ComArg — Corpus of Online User Comments with Arguments

Version: 1.0
Release date: June 26, 2014

1 Description

ComArg is a dataset of online user comments manually annotated with comment-argument pairs. The dataset is created for the argument recognition task: identifying what arguments, from a predefined set of arguments, have been used in users’ comments, and how. The task and the dataset are described in:

Filip Boltužić and Jan Šnajder (2014). Back up your Stance: Recognizing Arguments in Online Discussions. In Proceedings of the First Workshop on Argumentation Mining, Baltimore, Maryland. Association for Computational Linguistics, 49-58. [pdf]

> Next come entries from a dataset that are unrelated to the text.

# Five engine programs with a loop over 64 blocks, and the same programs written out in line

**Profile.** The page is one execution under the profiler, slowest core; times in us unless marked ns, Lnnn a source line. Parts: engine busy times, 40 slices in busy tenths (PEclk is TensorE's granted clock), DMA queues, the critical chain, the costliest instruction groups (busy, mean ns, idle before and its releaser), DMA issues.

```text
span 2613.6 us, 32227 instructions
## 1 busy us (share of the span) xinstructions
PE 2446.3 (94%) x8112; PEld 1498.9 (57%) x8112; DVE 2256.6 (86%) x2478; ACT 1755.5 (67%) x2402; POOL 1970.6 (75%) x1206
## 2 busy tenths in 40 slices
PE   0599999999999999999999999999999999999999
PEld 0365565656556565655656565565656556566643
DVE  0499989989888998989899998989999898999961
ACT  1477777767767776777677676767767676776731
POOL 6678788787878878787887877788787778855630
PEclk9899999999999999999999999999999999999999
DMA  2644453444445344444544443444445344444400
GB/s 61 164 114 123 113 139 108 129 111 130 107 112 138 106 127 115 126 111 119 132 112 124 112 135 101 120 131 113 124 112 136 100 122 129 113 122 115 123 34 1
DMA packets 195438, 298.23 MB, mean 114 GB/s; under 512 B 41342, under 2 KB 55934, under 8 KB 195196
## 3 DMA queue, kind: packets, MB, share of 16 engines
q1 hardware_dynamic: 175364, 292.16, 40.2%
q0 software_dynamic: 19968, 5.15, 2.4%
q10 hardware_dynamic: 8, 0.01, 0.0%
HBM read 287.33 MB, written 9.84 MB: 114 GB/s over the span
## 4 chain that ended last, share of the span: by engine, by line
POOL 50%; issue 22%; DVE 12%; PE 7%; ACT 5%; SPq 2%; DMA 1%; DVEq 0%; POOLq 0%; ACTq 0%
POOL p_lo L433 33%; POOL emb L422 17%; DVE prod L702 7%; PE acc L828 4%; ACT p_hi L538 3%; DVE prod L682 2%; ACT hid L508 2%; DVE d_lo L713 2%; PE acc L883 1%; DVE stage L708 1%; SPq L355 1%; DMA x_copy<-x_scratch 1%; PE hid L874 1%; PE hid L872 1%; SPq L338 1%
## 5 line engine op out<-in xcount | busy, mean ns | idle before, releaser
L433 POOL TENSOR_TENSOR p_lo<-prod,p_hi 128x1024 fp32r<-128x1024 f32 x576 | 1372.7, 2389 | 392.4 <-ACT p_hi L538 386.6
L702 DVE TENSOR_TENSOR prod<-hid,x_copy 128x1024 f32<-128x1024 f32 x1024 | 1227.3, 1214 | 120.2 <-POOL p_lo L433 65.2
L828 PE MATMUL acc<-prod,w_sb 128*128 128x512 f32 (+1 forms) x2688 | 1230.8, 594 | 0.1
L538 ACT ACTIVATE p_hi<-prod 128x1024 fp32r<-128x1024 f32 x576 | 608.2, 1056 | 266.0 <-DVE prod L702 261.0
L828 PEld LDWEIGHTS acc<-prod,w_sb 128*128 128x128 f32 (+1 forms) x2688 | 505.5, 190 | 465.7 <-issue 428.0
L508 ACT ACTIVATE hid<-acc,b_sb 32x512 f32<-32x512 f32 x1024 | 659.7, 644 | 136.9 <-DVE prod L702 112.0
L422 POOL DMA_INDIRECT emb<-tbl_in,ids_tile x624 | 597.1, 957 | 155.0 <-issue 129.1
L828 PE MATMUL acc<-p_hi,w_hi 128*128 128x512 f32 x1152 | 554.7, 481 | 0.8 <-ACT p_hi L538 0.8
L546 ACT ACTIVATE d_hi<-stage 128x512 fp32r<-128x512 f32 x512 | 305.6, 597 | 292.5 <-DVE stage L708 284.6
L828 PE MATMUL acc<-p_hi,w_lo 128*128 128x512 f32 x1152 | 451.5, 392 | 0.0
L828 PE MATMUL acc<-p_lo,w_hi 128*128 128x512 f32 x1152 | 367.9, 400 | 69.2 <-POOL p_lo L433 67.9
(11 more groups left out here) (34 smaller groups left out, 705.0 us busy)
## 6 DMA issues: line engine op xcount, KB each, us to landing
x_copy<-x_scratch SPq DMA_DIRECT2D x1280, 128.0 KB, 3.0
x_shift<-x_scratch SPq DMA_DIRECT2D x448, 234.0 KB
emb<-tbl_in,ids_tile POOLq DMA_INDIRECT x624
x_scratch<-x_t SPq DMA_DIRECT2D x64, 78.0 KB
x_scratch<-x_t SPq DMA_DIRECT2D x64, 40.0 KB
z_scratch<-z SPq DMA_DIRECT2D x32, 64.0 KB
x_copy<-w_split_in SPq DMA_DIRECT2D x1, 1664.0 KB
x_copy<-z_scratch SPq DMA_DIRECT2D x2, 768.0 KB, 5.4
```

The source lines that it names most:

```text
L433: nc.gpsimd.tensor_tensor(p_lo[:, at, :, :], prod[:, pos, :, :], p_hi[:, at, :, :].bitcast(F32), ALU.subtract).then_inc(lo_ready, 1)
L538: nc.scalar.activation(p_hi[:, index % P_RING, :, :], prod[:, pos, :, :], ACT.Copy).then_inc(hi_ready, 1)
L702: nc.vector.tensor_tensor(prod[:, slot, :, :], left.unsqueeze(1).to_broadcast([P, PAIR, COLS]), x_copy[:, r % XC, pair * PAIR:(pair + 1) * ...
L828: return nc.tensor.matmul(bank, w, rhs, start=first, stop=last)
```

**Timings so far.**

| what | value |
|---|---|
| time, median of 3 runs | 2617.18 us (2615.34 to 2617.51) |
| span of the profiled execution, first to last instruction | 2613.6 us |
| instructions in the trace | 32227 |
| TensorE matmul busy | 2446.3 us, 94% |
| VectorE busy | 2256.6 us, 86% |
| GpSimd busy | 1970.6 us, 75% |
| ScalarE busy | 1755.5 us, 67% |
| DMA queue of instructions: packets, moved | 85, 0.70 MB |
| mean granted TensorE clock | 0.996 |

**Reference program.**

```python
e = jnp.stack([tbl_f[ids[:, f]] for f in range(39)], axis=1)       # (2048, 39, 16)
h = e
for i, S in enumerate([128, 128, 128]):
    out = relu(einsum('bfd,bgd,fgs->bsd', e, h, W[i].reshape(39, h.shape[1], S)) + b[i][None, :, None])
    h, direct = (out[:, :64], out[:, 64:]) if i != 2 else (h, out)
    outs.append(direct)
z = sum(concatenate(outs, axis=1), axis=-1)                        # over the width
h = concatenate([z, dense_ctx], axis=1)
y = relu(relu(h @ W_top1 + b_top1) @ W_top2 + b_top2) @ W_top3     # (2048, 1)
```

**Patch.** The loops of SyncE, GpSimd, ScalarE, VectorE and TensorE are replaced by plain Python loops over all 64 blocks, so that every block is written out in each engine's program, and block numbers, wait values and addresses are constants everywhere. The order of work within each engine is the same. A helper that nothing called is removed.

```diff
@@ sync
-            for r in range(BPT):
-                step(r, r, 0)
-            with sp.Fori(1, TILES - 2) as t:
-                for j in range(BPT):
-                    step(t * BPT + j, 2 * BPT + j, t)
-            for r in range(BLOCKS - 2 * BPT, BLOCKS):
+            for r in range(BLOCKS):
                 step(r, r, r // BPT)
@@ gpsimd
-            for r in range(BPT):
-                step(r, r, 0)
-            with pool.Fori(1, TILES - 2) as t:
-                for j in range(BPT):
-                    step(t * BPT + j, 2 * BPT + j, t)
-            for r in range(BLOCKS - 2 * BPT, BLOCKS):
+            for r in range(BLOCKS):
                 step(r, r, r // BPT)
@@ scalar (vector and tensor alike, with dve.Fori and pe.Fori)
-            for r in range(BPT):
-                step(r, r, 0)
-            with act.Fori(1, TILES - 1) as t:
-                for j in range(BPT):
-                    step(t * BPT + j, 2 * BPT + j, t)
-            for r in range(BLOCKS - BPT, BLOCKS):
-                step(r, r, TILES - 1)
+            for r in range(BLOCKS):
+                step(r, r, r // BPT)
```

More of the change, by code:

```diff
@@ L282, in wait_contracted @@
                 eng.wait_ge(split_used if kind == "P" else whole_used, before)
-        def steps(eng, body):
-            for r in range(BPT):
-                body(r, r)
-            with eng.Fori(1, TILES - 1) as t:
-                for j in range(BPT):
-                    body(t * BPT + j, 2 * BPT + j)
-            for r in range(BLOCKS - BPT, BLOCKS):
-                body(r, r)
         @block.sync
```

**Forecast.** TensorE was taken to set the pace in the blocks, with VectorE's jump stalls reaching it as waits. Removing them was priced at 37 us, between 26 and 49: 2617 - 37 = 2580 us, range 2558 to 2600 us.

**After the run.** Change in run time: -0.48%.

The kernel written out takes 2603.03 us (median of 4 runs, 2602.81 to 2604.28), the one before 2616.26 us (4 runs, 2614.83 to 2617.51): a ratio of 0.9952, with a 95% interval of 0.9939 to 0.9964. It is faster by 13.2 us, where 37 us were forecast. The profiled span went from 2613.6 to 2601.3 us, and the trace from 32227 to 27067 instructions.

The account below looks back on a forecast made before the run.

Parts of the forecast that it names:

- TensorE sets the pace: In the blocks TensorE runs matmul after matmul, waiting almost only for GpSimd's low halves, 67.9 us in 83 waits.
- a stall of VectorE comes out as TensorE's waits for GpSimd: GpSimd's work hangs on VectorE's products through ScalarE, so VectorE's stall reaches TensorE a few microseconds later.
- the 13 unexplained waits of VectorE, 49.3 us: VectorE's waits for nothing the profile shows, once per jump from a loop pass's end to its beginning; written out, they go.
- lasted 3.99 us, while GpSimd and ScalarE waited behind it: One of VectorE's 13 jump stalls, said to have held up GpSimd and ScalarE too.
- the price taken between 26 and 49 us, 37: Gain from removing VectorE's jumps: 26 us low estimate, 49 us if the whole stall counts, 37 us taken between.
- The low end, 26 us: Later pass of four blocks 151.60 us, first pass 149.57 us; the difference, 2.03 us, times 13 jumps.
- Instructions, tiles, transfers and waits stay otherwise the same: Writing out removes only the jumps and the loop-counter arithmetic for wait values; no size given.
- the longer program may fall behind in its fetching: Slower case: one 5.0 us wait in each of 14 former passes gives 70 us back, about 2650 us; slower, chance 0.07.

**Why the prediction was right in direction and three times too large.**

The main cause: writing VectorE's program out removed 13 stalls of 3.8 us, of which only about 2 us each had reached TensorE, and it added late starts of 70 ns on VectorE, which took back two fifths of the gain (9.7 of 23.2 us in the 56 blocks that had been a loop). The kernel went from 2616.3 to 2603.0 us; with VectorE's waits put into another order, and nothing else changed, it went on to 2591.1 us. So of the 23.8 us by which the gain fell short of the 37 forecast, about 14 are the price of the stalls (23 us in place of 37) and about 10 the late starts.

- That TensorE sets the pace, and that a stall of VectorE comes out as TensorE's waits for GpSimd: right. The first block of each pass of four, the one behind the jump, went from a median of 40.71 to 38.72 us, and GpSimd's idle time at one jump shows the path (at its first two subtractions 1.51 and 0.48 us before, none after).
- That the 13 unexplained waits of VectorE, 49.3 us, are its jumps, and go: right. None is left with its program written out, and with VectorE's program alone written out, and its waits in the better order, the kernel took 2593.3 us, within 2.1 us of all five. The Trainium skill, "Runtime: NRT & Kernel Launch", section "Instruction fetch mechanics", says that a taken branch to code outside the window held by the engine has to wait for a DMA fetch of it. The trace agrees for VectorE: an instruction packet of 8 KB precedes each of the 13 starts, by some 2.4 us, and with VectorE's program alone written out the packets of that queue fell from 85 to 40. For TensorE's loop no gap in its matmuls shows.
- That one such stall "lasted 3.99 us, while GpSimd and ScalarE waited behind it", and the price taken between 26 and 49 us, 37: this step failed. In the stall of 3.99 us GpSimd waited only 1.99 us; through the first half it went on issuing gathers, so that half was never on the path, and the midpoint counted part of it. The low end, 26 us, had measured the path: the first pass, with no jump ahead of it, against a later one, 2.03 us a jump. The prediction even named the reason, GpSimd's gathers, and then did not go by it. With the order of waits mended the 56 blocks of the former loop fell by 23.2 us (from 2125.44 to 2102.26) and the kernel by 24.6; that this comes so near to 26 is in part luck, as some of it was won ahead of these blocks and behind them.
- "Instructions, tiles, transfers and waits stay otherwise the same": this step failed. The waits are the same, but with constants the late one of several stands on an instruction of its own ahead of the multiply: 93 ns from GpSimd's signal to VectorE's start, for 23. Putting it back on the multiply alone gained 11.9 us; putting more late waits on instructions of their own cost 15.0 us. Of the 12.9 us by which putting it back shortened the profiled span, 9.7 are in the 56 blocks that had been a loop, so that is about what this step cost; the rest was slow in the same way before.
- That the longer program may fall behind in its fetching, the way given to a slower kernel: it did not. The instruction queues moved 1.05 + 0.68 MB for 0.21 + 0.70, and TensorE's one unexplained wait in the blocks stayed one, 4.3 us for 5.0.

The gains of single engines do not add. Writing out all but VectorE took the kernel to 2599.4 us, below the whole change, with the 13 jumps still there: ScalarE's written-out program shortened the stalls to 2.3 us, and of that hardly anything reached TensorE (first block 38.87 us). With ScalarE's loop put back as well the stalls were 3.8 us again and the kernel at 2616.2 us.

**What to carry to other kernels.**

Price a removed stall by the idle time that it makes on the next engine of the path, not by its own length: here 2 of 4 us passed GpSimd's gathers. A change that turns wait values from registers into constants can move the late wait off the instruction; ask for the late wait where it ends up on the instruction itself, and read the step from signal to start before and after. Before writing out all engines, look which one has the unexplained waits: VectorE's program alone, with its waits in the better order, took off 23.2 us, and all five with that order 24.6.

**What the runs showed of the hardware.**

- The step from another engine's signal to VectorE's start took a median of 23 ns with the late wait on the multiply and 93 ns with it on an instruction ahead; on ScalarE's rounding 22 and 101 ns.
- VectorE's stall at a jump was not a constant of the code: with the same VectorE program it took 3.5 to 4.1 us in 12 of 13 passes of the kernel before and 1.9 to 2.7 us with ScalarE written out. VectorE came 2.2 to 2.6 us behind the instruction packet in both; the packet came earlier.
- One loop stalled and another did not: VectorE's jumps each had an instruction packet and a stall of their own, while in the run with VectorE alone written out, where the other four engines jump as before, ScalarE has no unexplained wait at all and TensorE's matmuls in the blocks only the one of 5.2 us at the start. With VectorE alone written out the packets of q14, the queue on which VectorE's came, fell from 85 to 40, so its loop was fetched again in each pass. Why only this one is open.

If you use the ComArg dataset for your own work, please cite the above paper. The BibTeX citation is:

@InProceedings{boltuzic2014back,
  author    = {Boltu\v{z}i\'{c}, Filip  and  \v{S}najder, Jan},
  title     = {Back up your Stance: Recognizing Arguments in Online Discussions},
  booktitle = {Proceedings of the First Workshop on Argumentation Mining},
  month     = {June},
  year      = {2014},
  address   = {Baltimore, Maryland},
  publisher = {Association for Computational Linguistics},
  pages     = {49--58},
  url       = {http://www.aclweb.org/anthology/W14-2107}
}

2 Dataset

The dataset is available from here: comarg.v1.tar.gz. The archive contains two files:

GM.xml
UGIP.xml

The files contain comments from two on-line discussions, Gay Marriages (GM) and Under God in pledge (UGIP), containing 1285 and 1013 comment-argument pairs, respectively, each classified into one of five classes (see paper for details). The format is as follows:

<unit id="...">
	<comment>
		<text>...</text>
		<stance>...</stance>
	</comment>
	<argument>
		<text>...</text>
		<stance>...</stance>
	</argument>
	<label>...</label>
</unit>

3 License

This work is licensed under a Creative Commons Attribution-NonCommercial-ShareAlike 3.0 Unported License.